Uma ciência que não é útil não é uma ciência inútil 22/05/2014

Por Marcelo Veras

A tecnologia rompeu com a ideia de que o real é a natureza

Com frequência escuto, em textos de colegas psicanalistas, duas expressões que podem correr o risco de serem tomadas como dogmas irrefutáveis, na melhor das hipóteses, ou simplesmente mantras repetidos à exaustão por um maratonista em final de percurso.

Frase 1: O real da ciência não é o real da psicanálise.
Frase 2: A causa de nossas mazelas vem da aliança entre capitalismo e ciência.

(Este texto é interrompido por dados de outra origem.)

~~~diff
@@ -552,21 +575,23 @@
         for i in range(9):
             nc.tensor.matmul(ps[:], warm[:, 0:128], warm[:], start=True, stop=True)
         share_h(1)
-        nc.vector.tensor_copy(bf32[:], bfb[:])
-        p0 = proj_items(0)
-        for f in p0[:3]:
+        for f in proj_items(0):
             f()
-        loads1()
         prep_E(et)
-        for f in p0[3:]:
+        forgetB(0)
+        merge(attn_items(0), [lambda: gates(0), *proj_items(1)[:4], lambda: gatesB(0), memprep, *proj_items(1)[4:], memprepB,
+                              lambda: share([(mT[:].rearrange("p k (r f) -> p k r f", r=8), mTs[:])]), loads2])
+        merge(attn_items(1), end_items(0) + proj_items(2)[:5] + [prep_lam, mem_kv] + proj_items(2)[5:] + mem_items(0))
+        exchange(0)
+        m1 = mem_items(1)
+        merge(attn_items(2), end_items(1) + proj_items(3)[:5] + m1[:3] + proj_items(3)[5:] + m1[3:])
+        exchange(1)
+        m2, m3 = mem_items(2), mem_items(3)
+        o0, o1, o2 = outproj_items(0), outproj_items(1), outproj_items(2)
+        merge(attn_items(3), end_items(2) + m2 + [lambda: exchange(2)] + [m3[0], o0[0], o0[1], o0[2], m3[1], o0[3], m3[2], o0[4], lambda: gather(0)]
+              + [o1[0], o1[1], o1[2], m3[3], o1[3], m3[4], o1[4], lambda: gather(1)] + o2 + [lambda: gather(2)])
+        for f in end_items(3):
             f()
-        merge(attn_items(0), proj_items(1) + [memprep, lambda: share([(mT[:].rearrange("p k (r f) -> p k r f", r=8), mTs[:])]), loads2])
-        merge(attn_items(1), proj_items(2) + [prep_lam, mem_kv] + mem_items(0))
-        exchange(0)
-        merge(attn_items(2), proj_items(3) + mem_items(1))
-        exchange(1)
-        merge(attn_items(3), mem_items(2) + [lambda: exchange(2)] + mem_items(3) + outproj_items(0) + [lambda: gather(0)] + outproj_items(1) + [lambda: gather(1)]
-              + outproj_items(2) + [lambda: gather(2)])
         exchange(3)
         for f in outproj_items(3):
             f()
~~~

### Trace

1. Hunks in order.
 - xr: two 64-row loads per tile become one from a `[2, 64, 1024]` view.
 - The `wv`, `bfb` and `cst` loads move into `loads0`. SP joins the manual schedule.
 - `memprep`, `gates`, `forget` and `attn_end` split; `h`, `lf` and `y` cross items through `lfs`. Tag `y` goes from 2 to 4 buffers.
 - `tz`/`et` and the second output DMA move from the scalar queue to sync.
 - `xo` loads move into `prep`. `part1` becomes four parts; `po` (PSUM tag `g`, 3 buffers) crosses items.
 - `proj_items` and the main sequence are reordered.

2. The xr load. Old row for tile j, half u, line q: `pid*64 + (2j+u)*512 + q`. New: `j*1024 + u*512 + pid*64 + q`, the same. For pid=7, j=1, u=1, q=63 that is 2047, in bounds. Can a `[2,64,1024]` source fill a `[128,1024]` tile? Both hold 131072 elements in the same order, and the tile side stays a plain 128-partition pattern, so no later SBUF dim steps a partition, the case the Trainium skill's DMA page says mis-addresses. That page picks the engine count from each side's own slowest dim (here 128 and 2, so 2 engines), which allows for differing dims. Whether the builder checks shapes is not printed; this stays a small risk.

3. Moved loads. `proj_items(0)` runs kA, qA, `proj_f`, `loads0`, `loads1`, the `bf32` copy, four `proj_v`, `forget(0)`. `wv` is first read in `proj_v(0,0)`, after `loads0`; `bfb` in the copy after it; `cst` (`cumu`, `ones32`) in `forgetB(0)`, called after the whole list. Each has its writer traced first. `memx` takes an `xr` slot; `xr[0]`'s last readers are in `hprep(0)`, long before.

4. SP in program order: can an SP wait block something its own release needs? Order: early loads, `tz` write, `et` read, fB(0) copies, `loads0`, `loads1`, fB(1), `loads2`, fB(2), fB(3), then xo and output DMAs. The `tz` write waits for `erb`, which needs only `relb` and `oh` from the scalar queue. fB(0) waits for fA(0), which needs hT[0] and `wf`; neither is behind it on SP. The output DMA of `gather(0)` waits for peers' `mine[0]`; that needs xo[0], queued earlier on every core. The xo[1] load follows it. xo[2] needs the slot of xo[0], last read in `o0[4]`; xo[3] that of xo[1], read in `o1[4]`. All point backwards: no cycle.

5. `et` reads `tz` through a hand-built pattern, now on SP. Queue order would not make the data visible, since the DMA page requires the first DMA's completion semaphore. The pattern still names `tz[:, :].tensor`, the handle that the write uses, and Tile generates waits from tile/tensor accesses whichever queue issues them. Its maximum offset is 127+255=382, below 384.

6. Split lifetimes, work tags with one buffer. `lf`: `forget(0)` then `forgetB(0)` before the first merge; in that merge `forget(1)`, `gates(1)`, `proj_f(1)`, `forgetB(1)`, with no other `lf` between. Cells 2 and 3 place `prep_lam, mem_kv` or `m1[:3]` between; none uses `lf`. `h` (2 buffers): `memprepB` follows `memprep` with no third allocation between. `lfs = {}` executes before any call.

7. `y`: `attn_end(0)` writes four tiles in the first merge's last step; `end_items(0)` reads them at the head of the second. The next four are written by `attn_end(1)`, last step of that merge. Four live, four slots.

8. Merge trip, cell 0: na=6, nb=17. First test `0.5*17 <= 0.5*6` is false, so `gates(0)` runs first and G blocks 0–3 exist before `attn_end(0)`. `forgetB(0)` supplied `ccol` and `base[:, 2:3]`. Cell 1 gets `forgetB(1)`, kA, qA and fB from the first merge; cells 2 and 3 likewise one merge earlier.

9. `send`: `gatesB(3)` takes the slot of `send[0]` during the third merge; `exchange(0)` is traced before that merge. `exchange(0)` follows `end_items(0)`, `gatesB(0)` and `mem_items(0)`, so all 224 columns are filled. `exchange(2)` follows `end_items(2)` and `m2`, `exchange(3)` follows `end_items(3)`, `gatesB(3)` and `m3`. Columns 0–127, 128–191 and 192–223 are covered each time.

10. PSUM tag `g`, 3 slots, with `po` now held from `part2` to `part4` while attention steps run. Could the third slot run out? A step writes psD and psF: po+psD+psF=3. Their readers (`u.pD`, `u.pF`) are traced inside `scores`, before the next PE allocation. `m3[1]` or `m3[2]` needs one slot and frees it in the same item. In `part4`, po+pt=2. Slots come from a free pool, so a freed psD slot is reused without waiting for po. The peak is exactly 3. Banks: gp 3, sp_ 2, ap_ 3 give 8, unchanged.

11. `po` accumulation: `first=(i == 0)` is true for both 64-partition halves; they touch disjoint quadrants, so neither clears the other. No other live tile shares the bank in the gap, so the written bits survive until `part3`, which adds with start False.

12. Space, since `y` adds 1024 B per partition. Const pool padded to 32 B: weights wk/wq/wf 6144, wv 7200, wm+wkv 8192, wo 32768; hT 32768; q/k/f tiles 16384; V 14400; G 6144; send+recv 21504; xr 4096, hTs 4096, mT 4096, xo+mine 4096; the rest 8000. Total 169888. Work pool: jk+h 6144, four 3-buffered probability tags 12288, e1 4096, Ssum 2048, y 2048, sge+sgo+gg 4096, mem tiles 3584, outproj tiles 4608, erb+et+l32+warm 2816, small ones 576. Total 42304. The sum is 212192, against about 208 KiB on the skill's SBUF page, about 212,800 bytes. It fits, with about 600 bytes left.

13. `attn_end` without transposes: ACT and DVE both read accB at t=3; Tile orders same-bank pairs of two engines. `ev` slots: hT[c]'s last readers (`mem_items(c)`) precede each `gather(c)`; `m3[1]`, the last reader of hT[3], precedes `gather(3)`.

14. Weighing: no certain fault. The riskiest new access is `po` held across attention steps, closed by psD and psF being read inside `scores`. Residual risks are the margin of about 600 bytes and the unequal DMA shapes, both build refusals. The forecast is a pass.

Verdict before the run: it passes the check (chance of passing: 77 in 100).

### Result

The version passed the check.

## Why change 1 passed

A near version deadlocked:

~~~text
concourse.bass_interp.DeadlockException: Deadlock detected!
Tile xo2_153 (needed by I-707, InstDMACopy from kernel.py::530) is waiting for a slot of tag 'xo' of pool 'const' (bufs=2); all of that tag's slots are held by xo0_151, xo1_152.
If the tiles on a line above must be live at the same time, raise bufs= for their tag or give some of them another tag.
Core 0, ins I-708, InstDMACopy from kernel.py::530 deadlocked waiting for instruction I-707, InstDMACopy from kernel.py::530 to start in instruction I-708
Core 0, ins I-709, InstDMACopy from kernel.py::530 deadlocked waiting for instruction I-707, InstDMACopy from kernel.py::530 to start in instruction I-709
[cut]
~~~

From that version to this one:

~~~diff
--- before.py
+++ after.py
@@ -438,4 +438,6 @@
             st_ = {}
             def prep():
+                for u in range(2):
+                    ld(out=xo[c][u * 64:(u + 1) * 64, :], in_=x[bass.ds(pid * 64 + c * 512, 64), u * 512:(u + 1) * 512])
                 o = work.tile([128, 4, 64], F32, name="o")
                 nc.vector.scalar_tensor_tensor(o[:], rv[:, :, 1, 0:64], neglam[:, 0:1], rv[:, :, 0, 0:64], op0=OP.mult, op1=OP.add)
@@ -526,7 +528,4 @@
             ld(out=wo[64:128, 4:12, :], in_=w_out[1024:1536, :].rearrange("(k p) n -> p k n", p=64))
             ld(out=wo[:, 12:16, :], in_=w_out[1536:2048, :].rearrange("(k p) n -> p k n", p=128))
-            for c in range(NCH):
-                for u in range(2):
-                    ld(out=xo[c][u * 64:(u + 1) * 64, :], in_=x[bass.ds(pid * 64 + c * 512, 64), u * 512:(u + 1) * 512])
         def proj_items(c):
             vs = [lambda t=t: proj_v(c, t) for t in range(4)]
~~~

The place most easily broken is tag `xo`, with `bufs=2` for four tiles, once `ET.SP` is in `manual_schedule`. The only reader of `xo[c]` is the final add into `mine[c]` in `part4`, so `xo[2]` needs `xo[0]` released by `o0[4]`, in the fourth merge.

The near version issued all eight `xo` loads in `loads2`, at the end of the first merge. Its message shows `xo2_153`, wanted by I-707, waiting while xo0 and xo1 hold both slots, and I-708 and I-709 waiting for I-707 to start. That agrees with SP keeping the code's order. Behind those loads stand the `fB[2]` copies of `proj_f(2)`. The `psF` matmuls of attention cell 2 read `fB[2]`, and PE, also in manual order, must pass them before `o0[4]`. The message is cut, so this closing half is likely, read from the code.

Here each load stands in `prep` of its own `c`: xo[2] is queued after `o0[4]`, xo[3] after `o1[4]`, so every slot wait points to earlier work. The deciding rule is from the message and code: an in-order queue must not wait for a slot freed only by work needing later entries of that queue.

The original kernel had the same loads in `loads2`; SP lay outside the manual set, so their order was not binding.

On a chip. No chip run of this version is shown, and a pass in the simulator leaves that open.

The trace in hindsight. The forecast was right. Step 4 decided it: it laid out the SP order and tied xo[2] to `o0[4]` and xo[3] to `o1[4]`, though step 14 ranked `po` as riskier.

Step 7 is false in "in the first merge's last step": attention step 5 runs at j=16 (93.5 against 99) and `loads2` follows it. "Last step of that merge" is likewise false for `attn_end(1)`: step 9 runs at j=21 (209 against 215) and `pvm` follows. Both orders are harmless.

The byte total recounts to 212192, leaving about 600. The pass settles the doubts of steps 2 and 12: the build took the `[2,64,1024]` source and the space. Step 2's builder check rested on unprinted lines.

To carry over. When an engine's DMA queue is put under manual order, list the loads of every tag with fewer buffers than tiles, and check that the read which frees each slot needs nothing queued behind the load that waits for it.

É verdade que ocupo uma posição um tanto quanto singular entre meus colegas, já que divido meu tempo entre a Escola Brasileira de Psicanálise, meu consultório e a direção de uma Fundação de apoio à pesquisa e à extensão, entidade ligada às Universidades Federais. Passo metade do meu dia discutindo projetos científicos, ouvindo pesquisadores, negociando com financiadores de pesquisa e, sobretudo, respondendo aos incontáveis auditores e fiscais que tratam os gastos com a pesquisa do mesmo modo que os gastos na construção de uma rodovia. Certo fiscal quis multar um pesquisador pelo fato do resultado de sua pesquisa ter sido negativo, ou seja, ele teria gasto dinheiro público sem atingir sua meta. Ora, o erro é fundamental para o avanço científico. Percebe-se, obviamente, que nosso fiscal audita cientistas sem provavelmente nunca ter ouvido falar de Karl Popper.

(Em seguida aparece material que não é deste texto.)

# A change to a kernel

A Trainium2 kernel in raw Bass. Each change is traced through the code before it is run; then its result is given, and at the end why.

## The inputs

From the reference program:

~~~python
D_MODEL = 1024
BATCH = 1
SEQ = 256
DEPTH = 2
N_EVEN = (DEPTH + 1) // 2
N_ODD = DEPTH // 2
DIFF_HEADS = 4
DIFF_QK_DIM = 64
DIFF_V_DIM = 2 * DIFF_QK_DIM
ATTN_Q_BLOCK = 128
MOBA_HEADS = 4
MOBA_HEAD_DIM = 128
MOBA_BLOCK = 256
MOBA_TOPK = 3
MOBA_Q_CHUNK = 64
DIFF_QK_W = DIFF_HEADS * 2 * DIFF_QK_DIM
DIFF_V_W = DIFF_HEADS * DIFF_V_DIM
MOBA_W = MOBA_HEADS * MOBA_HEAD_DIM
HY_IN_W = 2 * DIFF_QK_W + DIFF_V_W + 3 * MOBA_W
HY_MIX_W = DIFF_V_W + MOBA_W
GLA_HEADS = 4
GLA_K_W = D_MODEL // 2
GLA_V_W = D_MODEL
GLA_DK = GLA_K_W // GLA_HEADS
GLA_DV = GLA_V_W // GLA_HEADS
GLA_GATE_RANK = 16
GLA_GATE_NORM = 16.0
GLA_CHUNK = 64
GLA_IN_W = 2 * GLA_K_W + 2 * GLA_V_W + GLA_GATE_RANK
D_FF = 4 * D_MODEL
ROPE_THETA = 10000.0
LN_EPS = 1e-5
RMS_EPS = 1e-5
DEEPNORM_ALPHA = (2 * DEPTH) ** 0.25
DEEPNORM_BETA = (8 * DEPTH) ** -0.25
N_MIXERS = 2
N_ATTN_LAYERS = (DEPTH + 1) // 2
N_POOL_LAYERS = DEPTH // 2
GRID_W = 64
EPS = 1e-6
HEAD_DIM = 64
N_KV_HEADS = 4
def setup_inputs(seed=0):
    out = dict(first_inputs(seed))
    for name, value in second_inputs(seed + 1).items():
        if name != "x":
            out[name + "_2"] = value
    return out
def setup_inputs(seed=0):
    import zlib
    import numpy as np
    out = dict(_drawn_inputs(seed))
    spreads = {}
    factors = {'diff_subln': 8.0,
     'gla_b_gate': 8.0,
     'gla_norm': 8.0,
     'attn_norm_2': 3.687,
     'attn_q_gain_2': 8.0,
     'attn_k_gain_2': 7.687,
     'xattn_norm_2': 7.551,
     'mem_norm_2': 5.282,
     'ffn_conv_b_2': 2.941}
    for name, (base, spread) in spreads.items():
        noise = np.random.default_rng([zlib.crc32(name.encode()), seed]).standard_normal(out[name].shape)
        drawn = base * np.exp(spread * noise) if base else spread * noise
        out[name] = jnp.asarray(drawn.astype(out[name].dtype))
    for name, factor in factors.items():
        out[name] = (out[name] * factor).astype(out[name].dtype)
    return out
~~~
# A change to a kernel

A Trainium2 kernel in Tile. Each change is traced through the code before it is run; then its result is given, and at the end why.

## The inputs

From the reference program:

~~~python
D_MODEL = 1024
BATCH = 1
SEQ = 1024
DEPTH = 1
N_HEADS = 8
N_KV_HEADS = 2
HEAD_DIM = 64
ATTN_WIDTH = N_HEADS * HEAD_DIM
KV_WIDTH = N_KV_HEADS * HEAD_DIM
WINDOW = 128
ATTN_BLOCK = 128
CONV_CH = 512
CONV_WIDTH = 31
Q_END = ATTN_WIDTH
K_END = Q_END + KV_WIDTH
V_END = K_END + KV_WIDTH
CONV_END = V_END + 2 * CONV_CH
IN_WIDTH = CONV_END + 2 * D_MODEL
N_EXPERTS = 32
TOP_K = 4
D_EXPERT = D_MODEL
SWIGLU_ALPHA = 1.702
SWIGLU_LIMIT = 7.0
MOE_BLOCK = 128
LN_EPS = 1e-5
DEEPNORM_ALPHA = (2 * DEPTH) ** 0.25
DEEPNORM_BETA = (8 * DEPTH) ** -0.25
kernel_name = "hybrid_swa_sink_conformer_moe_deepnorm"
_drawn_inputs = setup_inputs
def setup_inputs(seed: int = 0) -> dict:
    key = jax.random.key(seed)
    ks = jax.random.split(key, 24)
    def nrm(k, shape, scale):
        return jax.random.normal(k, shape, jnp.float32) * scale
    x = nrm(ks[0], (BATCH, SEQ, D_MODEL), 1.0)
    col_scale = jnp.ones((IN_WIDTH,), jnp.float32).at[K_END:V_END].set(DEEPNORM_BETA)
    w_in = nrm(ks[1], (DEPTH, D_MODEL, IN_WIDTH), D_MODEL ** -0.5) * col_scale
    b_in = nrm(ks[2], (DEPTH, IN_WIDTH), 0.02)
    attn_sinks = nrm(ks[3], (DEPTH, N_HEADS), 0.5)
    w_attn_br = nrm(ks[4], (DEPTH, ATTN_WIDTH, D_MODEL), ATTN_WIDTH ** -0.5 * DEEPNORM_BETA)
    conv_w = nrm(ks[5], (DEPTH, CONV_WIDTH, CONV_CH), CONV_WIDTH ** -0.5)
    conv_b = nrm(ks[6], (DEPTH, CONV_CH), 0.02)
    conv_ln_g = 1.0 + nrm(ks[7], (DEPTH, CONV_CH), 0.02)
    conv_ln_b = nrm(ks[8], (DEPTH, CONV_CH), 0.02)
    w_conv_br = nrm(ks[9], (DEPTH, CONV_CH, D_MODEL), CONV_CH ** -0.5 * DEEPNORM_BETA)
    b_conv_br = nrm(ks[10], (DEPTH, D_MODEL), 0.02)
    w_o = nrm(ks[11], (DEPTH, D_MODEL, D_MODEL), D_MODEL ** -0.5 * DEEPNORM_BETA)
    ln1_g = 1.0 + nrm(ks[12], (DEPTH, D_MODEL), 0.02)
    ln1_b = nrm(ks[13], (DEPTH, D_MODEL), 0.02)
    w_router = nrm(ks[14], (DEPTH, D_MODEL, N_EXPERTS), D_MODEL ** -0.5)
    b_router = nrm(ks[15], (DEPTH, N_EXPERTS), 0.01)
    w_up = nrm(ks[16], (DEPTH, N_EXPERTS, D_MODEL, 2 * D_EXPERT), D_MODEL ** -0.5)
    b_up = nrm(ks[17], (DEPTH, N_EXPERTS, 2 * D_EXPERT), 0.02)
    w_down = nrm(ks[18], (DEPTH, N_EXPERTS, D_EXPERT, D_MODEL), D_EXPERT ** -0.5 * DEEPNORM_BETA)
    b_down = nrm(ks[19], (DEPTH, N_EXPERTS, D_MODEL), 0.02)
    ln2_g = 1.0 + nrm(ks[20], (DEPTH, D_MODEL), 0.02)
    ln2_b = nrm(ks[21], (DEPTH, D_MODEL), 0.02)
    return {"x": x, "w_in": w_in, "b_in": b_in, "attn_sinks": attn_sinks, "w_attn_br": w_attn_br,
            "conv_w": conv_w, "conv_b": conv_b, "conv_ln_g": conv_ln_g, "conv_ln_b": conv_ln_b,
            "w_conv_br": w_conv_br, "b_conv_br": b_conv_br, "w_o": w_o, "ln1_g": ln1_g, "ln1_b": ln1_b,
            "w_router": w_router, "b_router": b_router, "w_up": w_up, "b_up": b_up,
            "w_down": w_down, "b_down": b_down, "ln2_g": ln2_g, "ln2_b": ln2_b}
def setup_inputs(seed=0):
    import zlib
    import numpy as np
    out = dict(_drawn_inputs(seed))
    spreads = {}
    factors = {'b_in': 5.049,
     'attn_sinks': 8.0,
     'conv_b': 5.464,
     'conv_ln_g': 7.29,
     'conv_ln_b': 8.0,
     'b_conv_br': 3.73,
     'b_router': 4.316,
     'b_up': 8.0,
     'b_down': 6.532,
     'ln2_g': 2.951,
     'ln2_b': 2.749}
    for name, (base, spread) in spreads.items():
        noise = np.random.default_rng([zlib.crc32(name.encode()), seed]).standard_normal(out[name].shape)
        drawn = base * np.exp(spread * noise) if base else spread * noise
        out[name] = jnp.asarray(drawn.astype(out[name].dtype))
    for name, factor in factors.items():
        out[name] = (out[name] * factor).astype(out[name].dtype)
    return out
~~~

Essa experiência junto ao cotidiano dos cientistas já faz meia década. Ouço diariamente as dificuldades que os pesquisadores enfrentam para levar a cabo seus projetos. Poderia dividir ao menos em dois grandes grupos os problemas enfrentados:

  • o mortal vírus paralisante da burocracia brasileira que faz com que auditores de todo gênero transformem cada vez mais o exercício da ciência em crime policial;
  • o pouco, isso mesmo, pouco interesse que o capitalismo, assim como qualquer forma de poder, tem pela ciência;

Hoje comento a frase 1. Uma grande confusão se faz ao tomarmos como sinônimos ciência e tecnologia. A tecnologia é fundamental para um mundo que, tal como comentou Jacques-Alain Miller, rompeu com a ideia de que o real é a natureza. Enquanto muitos ainda falam da Amazônia como o pulmão do mundo, em uma nostálgica referência à tradição positivista do corpo social, a Amazônia é hoje a tecnologia do mundo. Ou seja, a tecnologia é sempre inscrita em algum discurso, ela é instrumento a ser usado no campo do sentido e dos ideais. Sejam estes ideais magníficos ou perversos.

Contudo, em um mundo tomado pela tecnologia, há um espaço cada vez menor para a ciência pura, em que a pesquisa parte do enigma, e não da imposição de algum significante mestre. O real que atravessa esta ciência é sem sentido e a operação científica, neste caso, dará no máximo resultados que são puros matemas. Aqui falamos de fórmulas que mesmo podendo alterar profundamente a experiência civilizatória continuam sendo apenas escrituras assemânticas. Exatamente por buscarem agir independentes das exigências dos mestres contemporâneos, os cientistas que perseveram nesse caminho conhecem de perto a solidão e a falta de subvenções das estruturas de poder político, econômico e social. Trabalhando com o enigma e o real sem sentido, produzindo escritas do real que, em si, nada dizem, tendo mais a pensar que nestes casos o real da ciência é perfeitamente compatível com o real da psicanálise.

Na próxima vez comentarei a frase 2.